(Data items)

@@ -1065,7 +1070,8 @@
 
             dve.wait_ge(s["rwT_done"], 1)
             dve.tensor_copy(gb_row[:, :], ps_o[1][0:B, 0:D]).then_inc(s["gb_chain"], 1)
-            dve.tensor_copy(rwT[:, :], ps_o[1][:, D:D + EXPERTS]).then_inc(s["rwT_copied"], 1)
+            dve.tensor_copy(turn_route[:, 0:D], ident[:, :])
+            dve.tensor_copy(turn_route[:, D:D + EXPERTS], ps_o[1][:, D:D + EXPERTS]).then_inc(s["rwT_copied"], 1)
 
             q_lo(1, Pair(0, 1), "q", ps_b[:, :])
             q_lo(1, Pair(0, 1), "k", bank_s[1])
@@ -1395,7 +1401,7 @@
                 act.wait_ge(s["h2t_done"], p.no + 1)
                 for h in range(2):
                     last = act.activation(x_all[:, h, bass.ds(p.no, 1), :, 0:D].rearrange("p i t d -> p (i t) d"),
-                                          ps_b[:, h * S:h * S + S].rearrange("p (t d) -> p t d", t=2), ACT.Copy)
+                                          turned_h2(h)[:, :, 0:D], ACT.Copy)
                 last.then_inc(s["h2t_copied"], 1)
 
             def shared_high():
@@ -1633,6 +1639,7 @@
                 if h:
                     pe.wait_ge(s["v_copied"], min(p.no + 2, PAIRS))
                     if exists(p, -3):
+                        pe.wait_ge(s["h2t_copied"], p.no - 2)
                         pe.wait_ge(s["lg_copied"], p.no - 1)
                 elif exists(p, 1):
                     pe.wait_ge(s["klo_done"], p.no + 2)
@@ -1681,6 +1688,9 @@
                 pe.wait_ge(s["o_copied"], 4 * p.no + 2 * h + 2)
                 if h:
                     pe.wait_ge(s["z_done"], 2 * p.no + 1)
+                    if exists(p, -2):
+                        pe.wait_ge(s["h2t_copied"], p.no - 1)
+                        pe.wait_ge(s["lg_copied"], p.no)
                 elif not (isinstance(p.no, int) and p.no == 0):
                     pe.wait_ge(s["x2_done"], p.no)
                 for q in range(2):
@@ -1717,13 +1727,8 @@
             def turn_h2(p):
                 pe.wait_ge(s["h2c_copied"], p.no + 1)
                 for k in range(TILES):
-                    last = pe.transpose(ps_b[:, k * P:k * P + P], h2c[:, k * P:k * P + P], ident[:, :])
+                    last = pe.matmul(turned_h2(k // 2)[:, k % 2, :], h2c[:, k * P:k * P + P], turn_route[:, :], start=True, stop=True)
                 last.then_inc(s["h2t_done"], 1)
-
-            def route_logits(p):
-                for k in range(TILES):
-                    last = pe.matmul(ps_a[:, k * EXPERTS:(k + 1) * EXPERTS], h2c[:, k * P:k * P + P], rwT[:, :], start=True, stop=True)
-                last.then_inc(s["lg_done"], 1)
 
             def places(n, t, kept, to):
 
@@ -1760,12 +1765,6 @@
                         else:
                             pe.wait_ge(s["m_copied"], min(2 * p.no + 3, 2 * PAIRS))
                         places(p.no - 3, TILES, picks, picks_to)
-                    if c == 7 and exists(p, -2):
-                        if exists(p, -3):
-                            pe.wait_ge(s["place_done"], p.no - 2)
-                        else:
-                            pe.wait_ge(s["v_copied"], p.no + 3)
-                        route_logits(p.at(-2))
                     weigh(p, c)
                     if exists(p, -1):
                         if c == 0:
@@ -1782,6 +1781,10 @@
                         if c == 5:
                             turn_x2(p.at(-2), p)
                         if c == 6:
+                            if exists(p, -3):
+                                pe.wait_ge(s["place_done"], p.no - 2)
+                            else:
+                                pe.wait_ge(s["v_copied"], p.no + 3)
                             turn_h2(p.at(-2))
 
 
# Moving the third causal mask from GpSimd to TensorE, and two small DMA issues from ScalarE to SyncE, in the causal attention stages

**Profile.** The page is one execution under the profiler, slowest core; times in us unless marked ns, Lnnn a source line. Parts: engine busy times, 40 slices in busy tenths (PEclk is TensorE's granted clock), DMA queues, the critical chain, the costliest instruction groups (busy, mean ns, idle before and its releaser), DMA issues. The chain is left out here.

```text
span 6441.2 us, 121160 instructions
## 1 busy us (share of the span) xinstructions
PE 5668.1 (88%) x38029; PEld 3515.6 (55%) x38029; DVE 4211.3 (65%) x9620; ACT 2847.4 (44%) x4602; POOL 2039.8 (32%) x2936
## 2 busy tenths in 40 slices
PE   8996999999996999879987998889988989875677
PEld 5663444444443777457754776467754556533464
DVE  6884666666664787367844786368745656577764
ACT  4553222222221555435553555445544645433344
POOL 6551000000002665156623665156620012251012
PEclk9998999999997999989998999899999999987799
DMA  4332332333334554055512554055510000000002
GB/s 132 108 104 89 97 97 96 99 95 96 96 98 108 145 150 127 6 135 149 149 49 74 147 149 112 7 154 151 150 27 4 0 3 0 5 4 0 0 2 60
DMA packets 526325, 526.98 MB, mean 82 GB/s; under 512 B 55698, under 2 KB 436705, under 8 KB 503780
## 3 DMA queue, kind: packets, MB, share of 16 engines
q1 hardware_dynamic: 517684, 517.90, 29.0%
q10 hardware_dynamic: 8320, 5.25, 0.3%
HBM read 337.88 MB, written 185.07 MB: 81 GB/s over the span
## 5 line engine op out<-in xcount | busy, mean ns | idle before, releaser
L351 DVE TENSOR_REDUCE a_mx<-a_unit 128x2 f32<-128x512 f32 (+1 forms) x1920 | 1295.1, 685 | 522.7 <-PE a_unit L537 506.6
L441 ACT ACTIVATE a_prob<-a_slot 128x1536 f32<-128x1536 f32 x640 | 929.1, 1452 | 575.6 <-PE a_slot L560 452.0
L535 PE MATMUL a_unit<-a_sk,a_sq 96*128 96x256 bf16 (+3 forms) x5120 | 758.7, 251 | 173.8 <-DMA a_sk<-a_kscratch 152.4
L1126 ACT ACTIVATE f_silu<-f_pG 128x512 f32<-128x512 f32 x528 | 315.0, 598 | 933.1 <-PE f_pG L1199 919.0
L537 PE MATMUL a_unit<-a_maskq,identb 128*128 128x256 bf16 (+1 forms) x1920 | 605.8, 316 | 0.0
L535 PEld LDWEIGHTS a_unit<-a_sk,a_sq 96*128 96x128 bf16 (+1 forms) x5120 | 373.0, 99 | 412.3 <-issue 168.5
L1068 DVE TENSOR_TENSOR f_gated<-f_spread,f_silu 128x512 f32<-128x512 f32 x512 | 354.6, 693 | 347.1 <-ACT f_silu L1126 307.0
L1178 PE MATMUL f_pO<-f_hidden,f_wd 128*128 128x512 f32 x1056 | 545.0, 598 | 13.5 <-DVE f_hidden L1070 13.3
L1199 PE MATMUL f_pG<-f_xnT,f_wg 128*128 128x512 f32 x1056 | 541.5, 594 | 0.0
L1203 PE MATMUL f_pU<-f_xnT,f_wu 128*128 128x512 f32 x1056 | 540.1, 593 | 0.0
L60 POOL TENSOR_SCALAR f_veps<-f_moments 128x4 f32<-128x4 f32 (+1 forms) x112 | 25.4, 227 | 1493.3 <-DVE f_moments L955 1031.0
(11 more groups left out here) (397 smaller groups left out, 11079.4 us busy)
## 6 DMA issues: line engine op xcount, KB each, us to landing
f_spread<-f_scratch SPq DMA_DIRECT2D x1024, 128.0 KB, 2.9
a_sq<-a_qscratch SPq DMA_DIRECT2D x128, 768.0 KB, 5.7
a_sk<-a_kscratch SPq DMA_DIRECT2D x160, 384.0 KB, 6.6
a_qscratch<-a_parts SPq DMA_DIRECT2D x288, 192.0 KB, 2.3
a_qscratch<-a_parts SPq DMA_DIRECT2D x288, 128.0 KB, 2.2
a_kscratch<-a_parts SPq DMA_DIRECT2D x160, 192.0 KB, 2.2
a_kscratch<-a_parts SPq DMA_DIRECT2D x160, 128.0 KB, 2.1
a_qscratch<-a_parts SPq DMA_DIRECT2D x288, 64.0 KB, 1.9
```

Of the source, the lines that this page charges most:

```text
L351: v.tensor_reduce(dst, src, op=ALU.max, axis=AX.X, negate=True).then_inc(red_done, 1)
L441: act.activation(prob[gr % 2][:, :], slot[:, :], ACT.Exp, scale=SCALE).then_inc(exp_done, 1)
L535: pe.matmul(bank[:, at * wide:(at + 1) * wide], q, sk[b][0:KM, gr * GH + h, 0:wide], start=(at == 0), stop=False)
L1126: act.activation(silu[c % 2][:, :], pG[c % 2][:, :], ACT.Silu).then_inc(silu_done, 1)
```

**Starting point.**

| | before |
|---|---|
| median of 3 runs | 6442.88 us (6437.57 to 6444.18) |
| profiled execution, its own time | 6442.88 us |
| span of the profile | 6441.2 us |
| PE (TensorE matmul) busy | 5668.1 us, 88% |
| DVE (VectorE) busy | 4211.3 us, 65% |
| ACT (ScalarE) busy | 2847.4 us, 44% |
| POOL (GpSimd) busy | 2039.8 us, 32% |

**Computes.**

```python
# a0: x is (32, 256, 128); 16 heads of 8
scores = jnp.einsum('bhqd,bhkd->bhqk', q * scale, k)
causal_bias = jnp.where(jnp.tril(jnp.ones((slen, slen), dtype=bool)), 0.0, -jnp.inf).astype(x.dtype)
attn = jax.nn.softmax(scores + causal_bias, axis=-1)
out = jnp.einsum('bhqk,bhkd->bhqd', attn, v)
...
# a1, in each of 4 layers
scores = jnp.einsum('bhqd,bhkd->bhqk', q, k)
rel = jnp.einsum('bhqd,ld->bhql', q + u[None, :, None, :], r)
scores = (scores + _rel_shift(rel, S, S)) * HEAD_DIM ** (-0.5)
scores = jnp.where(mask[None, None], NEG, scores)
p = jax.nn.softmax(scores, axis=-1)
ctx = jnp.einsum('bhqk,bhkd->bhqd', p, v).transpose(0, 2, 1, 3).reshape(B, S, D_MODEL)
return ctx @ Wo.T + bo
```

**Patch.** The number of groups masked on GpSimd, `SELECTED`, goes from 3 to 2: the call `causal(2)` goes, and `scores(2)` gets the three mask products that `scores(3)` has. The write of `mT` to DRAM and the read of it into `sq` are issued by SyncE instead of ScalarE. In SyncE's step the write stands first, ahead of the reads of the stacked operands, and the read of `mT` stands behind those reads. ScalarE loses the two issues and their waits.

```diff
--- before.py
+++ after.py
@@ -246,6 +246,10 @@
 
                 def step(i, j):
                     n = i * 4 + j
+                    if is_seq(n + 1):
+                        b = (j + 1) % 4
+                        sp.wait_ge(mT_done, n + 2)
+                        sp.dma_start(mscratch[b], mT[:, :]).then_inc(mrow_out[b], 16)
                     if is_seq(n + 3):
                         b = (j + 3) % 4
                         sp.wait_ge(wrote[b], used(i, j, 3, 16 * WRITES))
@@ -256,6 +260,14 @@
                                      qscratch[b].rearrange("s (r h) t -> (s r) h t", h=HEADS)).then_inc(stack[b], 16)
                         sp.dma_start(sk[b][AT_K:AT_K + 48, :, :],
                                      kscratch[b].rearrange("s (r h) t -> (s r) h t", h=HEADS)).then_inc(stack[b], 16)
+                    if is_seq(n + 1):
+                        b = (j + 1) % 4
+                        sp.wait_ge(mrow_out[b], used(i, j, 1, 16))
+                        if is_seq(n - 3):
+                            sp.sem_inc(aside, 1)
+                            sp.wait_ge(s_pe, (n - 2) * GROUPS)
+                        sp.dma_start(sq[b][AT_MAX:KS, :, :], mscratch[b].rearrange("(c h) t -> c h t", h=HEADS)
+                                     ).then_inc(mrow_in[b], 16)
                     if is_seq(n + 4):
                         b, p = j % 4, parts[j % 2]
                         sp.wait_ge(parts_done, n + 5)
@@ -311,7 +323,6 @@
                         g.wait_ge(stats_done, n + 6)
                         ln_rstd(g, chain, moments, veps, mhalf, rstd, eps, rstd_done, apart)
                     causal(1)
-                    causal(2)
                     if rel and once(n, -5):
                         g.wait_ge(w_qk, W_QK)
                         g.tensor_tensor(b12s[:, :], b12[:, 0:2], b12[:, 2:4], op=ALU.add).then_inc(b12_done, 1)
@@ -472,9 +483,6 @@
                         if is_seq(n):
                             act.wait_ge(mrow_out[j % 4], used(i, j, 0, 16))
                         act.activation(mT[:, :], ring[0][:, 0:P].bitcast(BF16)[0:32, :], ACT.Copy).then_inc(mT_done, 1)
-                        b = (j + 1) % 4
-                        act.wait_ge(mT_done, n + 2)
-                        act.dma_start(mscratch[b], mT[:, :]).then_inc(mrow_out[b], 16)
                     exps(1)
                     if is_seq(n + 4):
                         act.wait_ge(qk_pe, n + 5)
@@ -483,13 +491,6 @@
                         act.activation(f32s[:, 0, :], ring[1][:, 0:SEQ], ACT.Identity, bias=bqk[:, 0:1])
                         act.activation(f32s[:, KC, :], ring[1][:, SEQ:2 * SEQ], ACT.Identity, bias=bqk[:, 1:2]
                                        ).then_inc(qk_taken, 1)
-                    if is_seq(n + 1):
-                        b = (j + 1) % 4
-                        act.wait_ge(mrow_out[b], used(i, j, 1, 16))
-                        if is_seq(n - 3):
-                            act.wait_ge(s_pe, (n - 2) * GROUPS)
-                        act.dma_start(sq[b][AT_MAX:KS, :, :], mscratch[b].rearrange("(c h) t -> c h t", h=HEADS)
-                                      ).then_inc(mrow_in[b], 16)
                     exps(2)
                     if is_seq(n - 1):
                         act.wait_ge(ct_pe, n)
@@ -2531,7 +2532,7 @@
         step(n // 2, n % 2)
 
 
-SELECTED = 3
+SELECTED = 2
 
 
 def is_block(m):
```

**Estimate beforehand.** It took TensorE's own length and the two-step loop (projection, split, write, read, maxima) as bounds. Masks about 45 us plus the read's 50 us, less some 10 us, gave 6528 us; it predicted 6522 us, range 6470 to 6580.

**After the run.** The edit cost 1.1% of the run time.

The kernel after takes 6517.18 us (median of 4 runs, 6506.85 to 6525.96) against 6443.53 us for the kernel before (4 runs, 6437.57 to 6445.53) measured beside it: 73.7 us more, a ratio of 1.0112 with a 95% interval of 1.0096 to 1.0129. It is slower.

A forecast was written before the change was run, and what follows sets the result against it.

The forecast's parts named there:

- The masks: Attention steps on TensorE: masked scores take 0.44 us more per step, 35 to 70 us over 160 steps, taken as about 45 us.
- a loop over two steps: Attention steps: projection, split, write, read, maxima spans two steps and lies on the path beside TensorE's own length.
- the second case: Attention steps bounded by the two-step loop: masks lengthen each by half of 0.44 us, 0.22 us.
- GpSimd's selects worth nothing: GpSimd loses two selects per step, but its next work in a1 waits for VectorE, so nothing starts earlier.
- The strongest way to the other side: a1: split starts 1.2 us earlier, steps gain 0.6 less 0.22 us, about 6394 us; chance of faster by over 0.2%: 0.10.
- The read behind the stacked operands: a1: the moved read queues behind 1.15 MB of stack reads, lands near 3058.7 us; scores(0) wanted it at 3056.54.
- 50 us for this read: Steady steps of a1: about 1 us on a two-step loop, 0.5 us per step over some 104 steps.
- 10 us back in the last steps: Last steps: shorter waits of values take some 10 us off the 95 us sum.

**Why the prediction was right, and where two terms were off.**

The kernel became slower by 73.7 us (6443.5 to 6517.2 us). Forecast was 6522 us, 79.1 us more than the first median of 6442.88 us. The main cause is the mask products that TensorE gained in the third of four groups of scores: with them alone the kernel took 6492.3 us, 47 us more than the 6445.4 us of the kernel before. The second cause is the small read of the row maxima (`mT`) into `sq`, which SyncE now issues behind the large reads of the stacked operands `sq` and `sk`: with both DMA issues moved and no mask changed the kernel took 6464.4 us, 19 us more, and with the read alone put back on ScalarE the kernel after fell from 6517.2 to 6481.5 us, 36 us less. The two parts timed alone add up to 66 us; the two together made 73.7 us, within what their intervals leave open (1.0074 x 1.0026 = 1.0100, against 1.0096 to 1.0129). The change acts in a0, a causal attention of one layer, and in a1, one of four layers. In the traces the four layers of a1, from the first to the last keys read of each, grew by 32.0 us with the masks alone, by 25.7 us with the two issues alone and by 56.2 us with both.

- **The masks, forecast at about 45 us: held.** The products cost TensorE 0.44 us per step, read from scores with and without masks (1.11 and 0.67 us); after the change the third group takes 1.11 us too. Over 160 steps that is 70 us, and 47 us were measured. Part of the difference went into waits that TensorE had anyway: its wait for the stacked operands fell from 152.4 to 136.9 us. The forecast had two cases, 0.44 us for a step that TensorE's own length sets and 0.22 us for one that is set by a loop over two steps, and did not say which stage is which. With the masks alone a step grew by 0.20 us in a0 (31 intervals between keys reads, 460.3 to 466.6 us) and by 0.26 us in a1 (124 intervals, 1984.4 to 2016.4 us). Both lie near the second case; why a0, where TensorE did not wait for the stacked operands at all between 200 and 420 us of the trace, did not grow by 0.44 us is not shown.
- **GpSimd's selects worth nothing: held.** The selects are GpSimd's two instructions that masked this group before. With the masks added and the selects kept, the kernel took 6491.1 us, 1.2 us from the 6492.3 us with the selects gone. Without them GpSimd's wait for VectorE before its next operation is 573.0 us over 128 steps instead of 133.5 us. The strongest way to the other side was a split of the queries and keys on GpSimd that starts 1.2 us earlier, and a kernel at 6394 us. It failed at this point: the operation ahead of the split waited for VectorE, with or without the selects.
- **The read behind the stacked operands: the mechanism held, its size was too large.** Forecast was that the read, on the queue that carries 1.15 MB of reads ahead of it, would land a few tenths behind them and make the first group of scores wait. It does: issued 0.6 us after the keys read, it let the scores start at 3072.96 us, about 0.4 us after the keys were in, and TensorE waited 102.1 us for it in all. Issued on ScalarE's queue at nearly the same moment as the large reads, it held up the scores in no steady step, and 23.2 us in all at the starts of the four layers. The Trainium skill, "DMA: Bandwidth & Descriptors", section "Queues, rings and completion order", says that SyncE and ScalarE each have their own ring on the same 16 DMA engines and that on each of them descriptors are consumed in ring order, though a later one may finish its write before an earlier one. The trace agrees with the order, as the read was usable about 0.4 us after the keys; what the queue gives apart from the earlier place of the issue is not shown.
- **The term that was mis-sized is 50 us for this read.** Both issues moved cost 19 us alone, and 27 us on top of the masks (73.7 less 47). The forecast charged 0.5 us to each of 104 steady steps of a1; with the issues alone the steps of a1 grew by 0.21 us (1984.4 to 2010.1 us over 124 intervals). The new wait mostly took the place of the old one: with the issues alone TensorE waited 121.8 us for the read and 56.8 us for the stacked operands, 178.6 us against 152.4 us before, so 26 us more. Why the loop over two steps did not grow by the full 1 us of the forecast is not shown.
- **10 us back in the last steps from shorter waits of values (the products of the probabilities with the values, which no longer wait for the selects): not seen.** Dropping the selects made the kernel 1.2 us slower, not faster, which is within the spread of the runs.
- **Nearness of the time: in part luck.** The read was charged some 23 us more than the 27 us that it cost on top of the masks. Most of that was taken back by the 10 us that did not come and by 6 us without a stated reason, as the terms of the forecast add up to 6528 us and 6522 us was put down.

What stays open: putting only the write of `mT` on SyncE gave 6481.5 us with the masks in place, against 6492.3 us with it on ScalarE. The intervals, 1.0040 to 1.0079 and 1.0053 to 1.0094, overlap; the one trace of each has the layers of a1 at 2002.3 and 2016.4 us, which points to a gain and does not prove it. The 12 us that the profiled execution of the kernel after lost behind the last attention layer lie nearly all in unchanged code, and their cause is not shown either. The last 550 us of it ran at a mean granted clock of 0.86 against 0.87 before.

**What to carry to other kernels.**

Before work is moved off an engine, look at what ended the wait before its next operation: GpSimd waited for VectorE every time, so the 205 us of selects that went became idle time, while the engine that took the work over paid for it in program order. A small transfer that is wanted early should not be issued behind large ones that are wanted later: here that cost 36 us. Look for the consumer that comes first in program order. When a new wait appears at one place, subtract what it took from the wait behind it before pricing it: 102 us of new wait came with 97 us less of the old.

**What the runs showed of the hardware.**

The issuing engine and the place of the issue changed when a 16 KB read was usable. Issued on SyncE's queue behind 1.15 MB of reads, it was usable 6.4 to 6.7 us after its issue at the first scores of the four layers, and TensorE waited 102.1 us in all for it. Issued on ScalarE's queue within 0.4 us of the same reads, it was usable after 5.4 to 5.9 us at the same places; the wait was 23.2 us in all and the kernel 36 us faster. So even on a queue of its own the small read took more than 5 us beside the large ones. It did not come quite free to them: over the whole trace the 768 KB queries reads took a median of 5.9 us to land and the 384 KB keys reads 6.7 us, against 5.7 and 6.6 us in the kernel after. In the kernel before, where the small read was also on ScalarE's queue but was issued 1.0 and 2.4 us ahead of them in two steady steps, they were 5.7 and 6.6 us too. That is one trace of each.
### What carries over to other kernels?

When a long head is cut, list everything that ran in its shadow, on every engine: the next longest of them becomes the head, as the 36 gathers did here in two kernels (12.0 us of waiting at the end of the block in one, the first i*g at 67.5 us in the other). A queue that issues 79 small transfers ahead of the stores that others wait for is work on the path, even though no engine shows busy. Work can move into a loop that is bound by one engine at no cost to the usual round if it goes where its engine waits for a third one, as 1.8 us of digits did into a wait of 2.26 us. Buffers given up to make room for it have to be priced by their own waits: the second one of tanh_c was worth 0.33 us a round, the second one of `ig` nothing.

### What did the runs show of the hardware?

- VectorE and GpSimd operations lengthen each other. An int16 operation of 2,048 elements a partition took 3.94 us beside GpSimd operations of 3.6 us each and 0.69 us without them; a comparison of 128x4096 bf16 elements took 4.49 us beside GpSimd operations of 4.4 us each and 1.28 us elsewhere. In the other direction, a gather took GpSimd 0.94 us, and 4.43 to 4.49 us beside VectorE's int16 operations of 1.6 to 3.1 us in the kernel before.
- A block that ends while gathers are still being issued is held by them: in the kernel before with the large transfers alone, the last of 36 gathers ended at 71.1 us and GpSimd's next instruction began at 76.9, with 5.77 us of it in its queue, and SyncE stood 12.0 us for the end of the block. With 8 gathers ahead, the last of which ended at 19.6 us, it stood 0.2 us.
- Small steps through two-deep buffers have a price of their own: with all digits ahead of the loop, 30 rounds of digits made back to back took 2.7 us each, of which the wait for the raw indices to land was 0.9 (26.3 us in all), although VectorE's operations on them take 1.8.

(Description of the task) Look above for the line with "- 50 us for" and the line with "- 10 us back". Write out those two lines and all the lines between them, exactly, and no others.

(Output below)
- 50 us for this read: Steady steps of a1: about 1 us on a two-step loop, 0.5 us per step over some 104 steps.
- 10 us back in the last steps: Last steps: shorter waits of values take some 10 us off the 95 us sum.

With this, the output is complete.